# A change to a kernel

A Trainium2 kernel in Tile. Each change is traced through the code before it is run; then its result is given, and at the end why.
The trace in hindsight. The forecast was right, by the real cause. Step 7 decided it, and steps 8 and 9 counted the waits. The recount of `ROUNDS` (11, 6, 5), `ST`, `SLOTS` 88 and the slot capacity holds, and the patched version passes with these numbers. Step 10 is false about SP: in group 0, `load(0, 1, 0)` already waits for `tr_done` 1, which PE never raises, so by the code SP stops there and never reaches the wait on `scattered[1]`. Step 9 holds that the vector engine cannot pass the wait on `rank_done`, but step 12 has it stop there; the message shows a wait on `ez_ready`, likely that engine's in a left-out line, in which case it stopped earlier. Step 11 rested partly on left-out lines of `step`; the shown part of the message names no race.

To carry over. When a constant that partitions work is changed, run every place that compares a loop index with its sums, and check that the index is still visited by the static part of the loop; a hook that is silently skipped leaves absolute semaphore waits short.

++++++++++++++++++++

§ DIRECTIONS
Everything in the listing should be given again word for word.

§ YOUR SOLUTION
# A change to a kernel

A Trainium2 kernel in Tile. Each change is traced through the code before it is run; then its result is given, and at the end why.
The trace in hindsight. The forecast was right, by the real cause. Step 7 decided it, and steps 8 and 9 counted the waits. The recount of `ROUNDS` (11, 6, 5), `ST`, `SLOTS` 88 and the slot capacity holds, and the patched version passes with these numbers. Step 10 is false about SP: in group 0, `load(0, 1, 0)` already waits for `tr_done` 1, which PE never raises, so by the code SP stops there and never reaches the wait on `scattered[1]`. Step 9 holds that the vector engine cannot pass the wait on `rank_done`, but step 12 has it stop there; the message shows a wait on `ez_ready`, likely that engine's in a left-out line, in which case it stopped earlier. Step 11 rested partly on left-out lines of `step`; the shown part of the message names no race.

To carry over. When a constant that partitions work is changed, run every place that compares a loop index with its sums, and check that the index is still visited by the static part of the loop; a hook that is silently skipped leaves absolute semaphore waits short.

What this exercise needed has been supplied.